En el Gobierno creen que, como todo, la industria del delito en Mendoza ha sufrido una reconfiguración. Se ha acrecentado el vinculado con las nuevas tecnologías y las plataformas digitales, de lo que se desprende todo tipo de estafas y engaños, por ejemplo. Pero también ven un cambio, al menos en Mendoza, en el peligroso y siempre turbio negocio de las drogas y el tráfico. Y es aquí donde en el Gobierno vuelven a trazar una línea directa entre aquellos que hoy, en medio de la pobreza y la indigencia, no tienen forma ni posibilidades por vías legales para subsistir y deciden, por ello, pasar directamente a la práctica de las actividades ilegales con el submundo de la droga y su distribución.

Con la mayoría de los jefes narco mendocinos presos, lo que para Seguridad los lleva a decir con seguridad temeraria que “no hay bandas de narcocriminalidad activas”, el negocio ha mutado a otras formas. Es cierto que la mayoría está tras las rejas, pero eso no quiere decir que otros no ocupen su lugar. Diario El Sol y el trabajo periodístico de Exequiel Ferreyra han dejado expuestos en los últimos informes el estado de situación del negocio de la droga en la provincia. Y también el diario ha dado cuenta de las caídas de los líderes que generaron mucho ruido hacia dentro y afuera del mundo del hampa. Por caso, este año, recuerda Ferreyra, cayeron dos importantes: Julio César Alandi, conocido como el Boliviano César y Matías Facundo Díaz, alias el Fido. Ambos se han sumado a otros tantos, entre quienes quizás el más recordado sea Juan Henry Gaete Allende, conocido como el Chileno Pepsi. Entre ellos se movía la mayor parte de la distribución de la droga en Mendoza, coincide y reconoce Exequiel.

Volviendo a lo que ven en Seguridad por estos días, describen que ahora han aparecido, o han salido a la superficie, lo que se conoce como una suerte de “bandas familiares” que se dedican al autocultivo de marihuana.
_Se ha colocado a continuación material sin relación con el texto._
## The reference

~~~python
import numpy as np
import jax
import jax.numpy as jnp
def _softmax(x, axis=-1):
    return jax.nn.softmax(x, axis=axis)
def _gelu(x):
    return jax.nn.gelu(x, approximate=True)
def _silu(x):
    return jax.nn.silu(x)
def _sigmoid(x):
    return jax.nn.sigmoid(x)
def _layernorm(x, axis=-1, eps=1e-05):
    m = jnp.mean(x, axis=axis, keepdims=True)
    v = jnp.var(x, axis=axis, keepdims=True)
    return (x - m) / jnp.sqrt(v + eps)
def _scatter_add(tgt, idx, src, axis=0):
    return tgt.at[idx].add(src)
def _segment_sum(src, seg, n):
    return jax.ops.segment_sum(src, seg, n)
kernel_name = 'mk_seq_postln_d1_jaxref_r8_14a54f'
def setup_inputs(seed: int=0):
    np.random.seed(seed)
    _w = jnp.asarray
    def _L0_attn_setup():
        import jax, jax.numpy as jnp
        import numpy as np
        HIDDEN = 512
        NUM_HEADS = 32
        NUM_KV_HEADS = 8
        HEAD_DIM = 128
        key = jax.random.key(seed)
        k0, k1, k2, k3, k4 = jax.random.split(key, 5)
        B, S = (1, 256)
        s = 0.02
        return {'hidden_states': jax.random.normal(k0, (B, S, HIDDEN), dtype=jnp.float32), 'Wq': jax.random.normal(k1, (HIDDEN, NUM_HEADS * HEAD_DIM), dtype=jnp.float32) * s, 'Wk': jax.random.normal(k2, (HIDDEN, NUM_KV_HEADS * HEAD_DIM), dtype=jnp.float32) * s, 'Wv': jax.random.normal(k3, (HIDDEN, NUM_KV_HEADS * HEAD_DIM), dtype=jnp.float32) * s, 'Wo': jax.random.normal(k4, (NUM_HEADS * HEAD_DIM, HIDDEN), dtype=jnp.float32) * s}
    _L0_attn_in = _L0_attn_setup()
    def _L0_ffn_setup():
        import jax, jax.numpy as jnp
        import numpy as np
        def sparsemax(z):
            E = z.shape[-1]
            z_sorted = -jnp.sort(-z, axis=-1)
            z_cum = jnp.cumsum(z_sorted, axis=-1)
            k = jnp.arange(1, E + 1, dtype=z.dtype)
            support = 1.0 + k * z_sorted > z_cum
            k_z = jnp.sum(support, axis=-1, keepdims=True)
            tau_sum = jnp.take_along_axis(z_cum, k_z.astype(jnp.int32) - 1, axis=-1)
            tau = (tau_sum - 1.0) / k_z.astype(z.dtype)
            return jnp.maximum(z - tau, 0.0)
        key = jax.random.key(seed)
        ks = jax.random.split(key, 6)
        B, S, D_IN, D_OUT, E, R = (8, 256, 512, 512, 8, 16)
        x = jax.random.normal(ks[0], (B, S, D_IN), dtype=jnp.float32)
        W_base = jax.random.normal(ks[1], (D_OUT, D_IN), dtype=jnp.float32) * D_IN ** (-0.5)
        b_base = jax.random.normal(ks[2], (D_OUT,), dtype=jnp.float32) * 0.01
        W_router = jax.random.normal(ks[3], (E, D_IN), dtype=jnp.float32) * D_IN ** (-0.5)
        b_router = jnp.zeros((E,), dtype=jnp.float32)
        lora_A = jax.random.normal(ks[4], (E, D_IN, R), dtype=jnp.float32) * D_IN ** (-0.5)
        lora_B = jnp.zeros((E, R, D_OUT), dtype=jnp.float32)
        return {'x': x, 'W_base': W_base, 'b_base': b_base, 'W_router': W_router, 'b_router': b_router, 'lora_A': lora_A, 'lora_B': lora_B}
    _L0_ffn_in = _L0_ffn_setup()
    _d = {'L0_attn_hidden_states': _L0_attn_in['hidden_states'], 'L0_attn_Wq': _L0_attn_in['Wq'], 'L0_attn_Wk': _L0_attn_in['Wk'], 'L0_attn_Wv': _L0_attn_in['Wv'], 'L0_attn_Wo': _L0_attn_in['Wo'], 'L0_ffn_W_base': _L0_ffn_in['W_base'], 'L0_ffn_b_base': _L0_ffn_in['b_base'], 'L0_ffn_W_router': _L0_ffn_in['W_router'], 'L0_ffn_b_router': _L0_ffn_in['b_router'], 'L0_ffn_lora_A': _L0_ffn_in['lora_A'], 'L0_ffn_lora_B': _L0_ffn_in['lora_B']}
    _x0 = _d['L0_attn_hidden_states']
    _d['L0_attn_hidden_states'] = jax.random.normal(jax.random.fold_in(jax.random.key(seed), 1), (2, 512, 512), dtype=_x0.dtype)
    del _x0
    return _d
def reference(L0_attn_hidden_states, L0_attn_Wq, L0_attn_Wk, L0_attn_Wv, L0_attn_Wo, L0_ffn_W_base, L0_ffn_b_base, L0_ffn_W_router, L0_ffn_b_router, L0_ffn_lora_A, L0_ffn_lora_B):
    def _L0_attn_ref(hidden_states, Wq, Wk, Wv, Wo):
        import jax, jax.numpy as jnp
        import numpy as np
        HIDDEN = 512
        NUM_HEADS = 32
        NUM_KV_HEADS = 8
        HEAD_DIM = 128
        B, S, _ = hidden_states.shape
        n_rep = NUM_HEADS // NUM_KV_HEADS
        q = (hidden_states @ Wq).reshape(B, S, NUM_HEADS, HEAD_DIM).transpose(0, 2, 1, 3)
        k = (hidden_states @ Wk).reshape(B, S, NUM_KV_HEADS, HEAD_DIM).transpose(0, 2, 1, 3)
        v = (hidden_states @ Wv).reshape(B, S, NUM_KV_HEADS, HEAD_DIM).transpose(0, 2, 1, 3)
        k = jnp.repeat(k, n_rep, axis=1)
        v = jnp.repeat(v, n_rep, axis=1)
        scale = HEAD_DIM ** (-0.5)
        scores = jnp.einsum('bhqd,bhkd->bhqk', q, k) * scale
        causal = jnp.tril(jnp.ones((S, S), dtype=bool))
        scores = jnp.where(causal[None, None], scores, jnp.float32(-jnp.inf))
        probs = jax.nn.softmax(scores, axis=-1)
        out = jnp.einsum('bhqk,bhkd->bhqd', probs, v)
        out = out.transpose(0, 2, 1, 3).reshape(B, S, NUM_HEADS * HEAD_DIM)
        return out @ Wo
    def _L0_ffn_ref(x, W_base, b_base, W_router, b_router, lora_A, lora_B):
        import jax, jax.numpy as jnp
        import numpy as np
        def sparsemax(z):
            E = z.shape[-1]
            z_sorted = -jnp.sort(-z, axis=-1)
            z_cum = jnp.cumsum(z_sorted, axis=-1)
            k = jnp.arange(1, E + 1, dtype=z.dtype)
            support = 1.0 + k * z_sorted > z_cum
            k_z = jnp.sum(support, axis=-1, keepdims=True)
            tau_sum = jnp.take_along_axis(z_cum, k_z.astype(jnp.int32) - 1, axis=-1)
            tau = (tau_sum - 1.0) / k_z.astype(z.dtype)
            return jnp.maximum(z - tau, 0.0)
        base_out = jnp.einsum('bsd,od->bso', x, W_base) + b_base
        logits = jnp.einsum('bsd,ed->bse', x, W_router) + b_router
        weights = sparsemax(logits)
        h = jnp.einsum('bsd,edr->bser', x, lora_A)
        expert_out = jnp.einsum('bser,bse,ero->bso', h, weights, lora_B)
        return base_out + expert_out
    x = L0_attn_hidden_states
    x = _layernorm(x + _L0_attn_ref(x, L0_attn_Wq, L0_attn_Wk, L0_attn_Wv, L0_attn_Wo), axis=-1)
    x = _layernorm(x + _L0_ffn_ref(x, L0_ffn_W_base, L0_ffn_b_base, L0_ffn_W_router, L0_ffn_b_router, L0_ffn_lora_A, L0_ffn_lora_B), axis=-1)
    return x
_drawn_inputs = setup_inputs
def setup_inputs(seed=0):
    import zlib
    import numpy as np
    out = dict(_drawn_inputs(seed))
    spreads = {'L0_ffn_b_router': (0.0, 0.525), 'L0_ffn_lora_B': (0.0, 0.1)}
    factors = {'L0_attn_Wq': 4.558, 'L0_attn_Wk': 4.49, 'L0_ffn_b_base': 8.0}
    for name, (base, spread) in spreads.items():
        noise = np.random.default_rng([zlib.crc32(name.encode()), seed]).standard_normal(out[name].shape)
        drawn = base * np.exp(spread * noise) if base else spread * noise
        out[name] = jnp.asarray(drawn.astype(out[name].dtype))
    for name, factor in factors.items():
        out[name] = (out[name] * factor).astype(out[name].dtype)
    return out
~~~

En los fondos de los domicilios, en invernaderos más o menos sofisticados, en escondidas parcelas de terrenos disimuladas en chacras y fincas, crece y se desarrolla con buena salud el cultivo de las plantas de marihuana.

Se calcula que cada planta, en trazos gruesos y promedios aproximados, puede estar produciendo –siempre de acuerdo con la situación climática y de la calidad de la tierra y si se produce en lugares cerrados o externos– alrededor de 15 frascos de 250 gramos cada uno de cogollos. En el mercado, siempre turbio y negro que mueve el tráfico de la marihuana, por cada frasco se está pagando alrededor de 20.000 pesos. La cuenta es directa y tremendamente excitante y fascinante para los que terminan siendo absorbidos por el hampa: cada planta bien cultivada y con buena producción puede estar garantizando alrededor de 300.000 pesos. Con lo que en muchos barrios no hay posibilidad de competir con la oferta de trabajo digno, educación y promesas de una vida mejor hacia delante cuando las urgencias son ya y ahora. No todos tienen la entereza y fuerza suficiente para evitar caer en ese mundo pernicioso, peligroso y de guita fácil.

Levrino dice que, si bien ha mutado el negocio, no ha dejado de adaptarse a la nueva configuración. En Seguridad afirman que ya han desbaratado unos 500 quioscos y que han sido detenidas 450 personas que se estaban dedicando al cultivo y comercialización de marihuana. Informan que en el 2020 se incautaron 3.420 kilos y en lo que va del 2021 ya se llevan 5.000. La mayor cantidad de kilos está en las plantas que se han descubierto, particularmente, en los invernaderos. Y la violencia en este narconegocio se da en los ajustes de cuentas entre las bandas por el no pago de las transacciones.